===== The data =====

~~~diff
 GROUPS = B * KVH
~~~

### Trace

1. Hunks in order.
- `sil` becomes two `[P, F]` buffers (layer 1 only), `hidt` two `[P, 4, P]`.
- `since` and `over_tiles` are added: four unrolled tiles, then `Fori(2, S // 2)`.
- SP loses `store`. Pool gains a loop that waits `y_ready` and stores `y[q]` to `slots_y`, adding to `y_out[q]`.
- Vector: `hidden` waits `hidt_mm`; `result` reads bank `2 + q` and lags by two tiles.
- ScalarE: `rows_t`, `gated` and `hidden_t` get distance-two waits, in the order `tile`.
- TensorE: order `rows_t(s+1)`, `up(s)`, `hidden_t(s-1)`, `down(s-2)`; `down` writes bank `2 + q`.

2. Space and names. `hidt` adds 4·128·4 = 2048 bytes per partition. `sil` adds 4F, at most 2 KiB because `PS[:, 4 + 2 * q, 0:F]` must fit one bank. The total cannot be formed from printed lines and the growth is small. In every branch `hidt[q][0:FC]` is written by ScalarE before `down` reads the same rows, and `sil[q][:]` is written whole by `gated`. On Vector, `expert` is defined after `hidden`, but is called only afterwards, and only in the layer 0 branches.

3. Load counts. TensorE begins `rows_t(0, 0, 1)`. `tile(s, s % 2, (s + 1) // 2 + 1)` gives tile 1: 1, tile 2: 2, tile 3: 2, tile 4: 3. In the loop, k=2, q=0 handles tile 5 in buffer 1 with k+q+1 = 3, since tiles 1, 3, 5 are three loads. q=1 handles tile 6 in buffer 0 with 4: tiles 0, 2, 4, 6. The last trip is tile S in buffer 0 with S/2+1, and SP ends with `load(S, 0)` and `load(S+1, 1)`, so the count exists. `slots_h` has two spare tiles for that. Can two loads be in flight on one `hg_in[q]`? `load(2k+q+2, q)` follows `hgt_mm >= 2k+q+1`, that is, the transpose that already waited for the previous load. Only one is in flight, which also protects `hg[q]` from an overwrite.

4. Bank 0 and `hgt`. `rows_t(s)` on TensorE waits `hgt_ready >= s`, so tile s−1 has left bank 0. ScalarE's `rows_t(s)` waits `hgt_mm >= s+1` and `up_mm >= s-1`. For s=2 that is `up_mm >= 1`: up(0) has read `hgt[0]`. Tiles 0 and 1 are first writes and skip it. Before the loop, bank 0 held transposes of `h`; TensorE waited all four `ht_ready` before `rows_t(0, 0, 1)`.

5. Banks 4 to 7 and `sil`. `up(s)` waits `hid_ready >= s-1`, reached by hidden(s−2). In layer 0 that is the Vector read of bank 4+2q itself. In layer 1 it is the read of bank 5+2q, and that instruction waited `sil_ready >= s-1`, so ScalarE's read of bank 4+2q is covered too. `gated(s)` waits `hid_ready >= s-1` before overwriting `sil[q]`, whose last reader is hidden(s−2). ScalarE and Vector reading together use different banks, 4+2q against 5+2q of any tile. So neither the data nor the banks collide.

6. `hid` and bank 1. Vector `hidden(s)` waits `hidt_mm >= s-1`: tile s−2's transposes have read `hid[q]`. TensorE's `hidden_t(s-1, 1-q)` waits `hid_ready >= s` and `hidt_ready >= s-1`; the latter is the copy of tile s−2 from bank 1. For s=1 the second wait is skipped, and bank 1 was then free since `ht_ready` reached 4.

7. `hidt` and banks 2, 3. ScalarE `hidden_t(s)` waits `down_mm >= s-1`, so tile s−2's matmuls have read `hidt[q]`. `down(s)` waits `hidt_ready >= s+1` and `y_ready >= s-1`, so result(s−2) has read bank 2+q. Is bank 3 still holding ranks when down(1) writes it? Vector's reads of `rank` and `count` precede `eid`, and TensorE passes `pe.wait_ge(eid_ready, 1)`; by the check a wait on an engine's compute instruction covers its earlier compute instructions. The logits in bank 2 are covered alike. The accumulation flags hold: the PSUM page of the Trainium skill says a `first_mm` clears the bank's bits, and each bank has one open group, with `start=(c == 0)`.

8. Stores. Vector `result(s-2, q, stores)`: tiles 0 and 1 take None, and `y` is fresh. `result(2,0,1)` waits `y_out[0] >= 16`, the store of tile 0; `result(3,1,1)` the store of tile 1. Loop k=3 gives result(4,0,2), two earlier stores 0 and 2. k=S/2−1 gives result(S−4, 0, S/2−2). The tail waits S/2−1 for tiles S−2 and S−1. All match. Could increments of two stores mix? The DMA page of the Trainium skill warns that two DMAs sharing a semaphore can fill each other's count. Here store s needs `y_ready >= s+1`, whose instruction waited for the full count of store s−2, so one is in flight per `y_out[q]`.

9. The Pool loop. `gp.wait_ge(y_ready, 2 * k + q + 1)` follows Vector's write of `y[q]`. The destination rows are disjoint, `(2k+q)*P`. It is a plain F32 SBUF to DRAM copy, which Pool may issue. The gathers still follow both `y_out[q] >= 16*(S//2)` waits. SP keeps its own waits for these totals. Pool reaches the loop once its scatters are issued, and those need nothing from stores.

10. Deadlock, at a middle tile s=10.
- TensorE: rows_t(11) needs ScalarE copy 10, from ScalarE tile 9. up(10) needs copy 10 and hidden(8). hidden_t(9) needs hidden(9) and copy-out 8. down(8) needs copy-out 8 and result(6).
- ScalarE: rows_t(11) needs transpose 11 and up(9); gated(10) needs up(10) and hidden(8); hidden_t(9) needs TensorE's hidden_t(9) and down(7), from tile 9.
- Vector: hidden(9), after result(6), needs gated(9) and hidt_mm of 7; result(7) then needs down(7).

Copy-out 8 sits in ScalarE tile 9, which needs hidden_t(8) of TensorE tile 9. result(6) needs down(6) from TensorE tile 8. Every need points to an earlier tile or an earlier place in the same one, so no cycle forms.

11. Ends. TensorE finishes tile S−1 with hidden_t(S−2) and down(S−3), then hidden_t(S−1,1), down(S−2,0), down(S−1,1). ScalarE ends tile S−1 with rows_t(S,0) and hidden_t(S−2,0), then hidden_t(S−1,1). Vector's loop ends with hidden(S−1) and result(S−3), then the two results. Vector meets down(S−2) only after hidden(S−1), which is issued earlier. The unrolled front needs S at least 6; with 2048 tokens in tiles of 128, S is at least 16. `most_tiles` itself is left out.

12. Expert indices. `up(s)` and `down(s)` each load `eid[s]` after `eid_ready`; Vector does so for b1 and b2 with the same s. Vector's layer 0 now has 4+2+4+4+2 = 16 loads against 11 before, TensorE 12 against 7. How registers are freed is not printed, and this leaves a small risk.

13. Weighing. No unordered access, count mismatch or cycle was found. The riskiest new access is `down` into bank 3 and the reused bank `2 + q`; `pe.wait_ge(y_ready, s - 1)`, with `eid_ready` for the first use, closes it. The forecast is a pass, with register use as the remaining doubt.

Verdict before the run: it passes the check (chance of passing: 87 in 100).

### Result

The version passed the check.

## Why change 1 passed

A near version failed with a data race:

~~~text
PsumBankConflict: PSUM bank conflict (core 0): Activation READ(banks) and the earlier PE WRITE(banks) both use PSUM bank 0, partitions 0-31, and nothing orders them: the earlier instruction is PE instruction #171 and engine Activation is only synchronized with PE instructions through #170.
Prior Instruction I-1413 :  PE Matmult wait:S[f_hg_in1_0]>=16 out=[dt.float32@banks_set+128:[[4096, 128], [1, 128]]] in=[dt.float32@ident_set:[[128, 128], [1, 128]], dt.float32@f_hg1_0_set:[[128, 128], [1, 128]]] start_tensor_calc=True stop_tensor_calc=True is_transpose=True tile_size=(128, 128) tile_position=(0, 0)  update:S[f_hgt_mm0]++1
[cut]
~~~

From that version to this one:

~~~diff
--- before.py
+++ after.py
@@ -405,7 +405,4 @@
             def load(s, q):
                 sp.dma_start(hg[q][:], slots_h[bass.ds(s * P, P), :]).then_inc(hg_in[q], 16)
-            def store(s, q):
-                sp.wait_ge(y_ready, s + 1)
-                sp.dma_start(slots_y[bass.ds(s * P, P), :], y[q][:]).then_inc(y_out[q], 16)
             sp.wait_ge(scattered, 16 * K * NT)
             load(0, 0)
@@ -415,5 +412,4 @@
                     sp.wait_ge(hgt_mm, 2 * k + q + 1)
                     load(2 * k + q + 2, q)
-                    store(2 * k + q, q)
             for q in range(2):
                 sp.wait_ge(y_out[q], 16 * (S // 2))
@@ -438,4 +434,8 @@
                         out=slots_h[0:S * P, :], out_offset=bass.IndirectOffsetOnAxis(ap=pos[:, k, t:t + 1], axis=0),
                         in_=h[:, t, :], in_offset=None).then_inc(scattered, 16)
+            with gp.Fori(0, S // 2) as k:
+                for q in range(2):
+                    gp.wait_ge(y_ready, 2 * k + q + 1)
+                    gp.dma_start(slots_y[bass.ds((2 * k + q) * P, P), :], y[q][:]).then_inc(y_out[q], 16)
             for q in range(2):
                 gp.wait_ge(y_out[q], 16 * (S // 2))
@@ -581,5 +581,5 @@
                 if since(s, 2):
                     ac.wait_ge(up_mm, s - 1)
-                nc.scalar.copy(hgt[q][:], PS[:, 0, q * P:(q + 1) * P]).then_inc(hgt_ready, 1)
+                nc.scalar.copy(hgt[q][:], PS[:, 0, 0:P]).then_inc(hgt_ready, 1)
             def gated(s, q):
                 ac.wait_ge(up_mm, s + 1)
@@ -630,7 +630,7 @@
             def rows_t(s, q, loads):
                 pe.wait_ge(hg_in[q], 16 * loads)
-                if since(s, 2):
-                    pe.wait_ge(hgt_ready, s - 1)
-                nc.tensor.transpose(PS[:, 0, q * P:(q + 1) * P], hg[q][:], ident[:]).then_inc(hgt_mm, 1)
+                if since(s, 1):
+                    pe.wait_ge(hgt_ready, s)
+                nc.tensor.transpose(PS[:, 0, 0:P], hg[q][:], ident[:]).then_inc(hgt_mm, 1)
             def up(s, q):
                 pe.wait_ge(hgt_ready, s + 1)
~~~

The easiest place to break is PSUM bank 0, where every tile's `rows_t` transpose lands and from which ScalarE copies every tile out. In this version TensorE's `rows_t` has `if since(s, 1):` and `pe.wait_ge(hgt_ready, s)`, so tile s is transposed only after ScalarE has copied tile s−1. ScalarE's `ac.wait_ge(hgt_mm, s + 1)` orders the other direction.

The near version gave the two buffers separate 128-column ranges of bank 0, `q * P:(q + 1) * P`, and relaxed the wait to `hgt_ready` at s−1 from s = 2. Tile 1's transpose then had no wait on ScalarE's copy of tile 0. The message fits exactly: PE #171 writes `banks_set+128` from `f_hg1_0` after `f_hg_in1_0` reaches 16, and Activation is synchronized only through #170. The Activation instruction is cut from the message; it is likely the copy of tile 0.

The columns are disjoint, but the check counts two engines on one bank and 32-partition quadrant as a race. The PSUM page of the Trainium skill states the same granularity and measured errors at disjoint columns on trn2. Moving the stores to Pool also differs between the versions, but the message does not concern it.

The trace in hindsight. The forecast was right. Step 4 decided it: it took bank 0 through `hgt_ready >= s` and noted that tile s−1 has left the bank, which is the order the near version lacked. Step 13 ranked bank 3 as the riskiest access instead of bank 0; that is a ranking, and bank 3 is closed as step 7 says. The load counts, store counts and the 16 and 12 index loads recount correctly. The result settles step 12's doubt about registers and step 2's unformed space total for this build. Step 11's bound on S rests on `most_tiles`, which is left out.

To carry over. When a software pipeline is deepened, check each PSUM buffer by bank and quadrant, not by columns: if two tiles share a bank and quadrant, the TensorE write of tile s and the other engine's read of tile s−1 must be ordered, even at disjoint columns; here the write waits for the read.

=====

▶ [Instructions for the task] Count the lines of the listing above that include the word "passes" and report the number by itself.

▶ [Finished exercise] 2